O saber do gesto está no gesto: ‘A ciência do que é feito é conhecimento prático’; ‘um
homem que sabe como fazer coisas tem o conhecimento prático delas’.” (p. 40)
3. O porquê da ação
- “A oposição entre motivo e causa parece aprofundar ainda mais o abismo lógico. Um
motivo – como se observou – é sempre um motivo de; como tal, fica logicamente
implicado na noção de ação, pois não se pode mencionar o motivo sem mencionar a ação
da qual é o motivo. A noção de causa, pelo menos no sentido humiano (pois nada indica
que esse sentido [acaba p. 40] esvazie o campo semântico, como se dirá mais adiante),
implica uma heterogeneidade lógica entre causa e o efeito, na medida em que posso
mencionar uma sem mencionar o outro (como palito de fósforo sem o incêndio). A
conexão íntima e lógica, característica da motivação, é exclusiva da conexão extrínseca e
contingente da causalidade. O argumento tem a pretensão de ser lógico e não psicológico,
pois é a força lógica da conexão motivacional que impede a classificação do motivo com
causa; o motivo se deixa interpretar melhor como ‘razão de’...” (p. 40-41)
4. Semântica da ascripção
- “A relação da ação com seu agente é o problema, ao mesmo tempo antigo e novo, do
qual falávamos na introdução.
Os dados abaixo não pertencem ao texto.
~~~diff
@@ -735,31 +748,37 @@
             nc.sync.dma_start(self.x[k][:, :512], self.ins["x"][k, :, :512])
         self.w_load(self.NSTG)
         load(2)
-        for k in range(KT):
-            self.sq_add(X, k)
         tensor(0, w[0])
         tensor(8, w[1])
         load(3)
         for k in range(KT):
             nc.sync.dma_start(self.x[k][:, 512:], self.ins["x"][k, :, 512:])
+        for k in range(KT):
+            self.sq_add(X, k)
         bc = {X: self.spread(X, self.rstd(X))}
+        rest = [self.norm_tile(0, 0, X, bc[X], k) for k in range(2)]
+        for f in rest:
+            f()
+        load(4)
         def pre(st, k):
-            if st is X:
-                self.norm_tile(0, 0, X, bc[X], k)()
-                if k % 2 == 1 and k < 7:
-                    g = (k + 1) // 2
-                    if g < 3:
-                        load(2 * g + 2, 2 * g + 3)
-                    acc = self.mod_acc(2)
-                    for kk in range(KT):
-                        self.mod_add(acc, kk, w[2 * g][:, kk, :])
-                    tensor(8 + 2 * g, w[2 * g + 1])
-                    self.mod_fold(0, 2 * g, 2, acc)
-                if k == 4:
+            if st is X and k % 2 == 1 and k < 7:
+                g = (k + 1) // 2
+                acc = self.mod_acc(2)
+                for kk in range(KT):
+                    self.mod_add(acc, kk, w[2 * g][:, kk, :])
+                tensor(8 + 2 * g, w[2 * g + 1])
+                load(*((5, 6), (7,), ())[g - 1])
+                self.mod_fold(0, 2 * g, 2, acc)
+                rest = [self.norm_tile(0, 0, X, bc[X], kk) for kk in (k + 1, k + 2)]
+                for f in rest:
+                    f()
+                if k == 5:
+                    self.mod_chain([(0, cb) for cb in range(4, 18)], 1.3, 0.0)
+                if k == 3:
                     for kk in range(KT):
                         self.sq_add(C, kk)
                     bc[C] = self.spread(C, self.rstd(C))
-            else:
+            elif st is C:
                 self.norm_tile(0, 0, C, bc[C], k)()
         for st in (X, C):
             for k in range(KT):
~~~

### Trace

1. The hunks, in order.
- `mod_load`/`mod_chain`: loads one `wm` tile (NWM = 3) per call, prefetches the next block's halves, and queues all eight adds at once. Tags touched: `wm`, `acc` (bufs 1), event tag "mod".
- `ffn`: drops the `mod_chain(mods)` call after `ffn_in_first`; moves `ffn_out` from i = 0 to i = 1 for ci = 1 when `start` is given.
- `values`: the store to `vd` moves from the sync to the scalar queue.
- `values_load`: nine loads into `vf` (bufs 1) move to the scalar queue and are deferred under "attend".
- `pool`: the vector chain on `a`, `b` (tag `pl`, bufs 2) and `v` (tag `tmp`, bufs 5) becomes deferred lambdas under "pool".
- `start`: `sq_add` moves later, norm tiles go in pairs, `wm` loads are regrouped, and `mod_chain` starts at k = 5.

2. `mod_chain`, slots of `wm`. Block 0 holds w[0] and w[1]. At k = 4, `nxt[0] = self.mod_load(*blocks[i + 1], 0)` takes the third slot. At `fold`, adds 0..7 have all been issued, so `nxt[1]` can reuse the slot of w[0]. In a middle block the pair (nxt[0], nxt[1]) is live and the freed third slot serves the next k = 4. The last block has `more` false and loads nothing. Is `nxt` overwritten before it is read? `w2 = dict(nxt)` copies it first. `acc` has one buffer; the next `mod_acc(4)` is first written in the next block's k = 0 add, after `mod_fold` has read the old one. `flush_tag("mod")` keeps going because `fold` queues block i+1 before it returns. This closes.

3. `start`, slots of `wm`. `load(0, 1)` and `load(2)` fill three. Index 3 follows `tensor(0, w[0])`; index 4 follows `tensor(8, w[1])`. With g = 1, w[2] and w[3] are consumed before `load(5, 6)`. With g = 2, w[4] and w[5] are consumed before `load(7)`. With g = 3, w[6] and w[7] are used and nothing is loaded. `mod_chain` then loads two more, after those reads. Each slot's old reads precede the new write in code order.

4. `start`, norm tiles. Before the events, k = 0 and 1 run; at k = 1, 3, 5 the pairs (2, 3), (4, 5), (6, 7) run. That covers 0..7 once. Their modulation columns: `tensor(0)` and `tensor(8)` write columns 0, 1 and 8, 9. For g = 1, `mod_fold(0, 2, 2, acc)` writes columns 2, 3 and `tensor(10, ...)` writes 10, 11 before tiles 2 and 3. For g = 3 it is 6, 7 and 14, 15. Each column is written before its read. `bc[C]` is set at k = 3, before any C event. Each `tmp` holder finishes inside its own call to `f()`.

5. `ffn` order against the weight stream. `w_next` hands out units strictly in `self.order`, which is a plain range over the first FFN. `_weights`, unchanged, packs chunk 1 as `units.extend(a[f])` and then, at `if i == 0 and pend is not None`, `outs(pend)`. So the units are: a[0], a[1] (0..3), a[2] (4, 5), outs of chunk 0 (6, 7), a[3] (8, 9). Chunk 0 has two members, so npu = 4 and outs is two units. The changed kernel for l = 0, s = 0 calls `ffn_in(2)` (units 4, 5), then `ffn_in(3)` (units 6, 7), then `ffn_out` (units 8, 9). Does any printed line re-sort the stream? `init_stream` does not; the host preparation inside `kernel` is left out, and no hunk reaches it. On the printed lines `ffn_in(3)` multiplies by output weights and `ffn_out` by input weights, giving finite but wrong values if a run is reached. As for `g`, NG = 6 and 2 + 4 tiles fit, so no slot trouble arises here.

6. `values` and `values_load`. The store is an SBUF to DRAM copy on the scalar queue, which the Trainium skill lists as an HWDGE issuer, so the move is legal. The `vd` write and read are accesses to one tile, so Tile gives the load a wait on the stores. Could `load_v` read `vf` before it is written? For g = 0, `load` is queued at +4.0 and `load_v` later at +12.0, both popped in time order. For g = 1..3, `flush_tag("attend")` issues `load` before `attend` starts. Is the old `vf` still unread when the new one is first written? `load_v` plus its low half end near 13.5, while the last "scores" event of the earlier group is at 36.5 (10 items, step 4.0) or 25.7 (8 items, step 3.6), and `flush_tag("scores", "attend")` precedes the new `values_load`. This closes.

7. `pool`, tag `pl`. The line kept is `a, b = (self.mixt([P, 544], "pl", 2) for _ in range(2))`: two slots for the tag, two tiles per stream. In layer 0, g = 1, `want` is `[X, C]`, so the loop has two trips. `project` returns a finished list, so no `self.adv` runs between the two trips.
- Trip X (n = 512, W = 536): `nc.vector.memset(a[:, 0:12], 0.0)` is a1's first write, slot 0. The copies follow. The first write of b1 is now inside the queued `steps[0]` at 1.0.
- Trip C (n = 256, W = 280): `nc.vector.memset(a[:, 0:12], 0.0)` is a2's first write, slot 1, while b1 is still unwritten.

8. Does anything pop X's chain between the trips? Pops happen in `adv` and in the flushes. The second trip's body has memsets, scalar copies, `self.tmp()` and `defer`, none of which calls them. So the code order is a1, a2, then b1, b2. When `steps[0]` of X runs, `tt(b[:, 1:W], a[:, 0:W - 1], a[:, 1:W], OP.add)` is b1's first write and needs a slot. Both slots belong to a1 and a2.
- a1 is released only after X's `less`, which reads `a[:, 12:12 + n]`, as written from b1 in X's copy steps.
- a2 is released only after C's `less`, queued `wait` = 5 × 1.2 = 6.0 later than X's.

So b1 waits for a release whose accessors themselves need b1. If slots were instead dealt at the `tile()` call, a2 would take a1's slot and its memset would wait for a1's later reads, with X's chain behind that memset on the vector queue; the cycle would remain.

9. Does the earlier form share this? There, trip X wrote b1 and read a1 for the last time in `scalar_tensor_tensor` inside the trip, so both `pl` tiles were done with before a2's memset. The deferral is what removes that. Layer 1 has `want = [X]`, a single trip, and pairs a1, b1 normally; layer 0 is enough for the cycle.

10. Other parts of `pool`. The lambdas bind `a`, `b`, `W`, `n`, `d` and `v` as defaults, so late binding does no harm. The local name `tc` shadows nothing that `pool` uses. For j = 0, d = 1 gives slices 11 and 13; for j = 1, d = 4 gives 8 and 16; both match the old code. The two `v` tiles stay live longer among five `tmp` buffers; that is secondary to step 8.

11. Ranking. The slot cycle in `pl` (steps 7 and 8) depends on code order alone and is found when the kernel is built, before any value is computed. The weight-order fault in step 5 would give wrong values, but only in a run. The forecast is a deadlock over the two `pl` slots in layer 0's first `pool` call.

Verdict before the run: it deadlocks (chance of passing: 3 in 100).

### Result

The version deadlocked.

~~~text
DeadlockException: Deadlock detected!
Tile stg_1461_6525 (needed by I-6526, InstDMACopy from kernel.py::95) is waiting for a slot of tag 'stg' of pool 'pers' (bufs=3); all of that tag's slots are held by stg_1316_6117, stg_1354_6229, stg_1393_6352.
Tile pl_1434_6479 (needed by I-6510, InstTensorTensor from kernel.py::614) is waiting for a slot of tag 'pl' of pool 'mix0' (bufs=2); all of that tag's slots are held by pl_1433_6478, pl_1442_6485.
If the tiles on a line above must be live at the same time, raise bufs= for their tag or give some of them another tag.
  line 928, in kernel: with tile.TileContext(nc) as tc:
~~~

Aristóteles, bem antes dos estoicos, dá a entender, sem no
entanto tratar tematicamente essa relação, que a ação depende do agente, num sentido
específico da relação de dependência.” (p. 43)
- “Problema antigo, a ascripção que liga a ação a seu agente passou a ser novo, na medida
em que se refinavam a teoria predicativa em geral e a semântica do discurso da ação em
particular.” (p. 43)
- “É sobre a própria ação, em primeiro lugar, que dizemos ser minha, sua, dele, que ela
depende de cada um, que ela está em seu poder. É ainda sobre a intenção que dizemos ser
‘a intenção de alguém’, e sobre alguém dizemos que ele tem ‘a intenção de...’. Podemos,
evidentemente, entender a intenção como tal; mas se a retirarmos de seu autor para
examiná-la a [acaba p. 44] devolveremos atribuindo-lhe como sua. [...]. A ascripção
consiste exatamente na reapropriação de suas próprias deliberações e preferências feita
pelo agente; decidir-se é resolver o debate fazendo sua uma das opções examinadas.
Quanto à noção de motivo, na medida em que ela se distingue da noção de intenção, por
exemplo, como backward-looking motives (Anscombe), o pertencimento ao agente faz
parte de suas significações tanto quanto sua ligação lógica com a própria ação, da qual
ele é a causa; é justificada a pergunta: ‘Por que A fez X?’, ‘O que levou A a fazer X?’.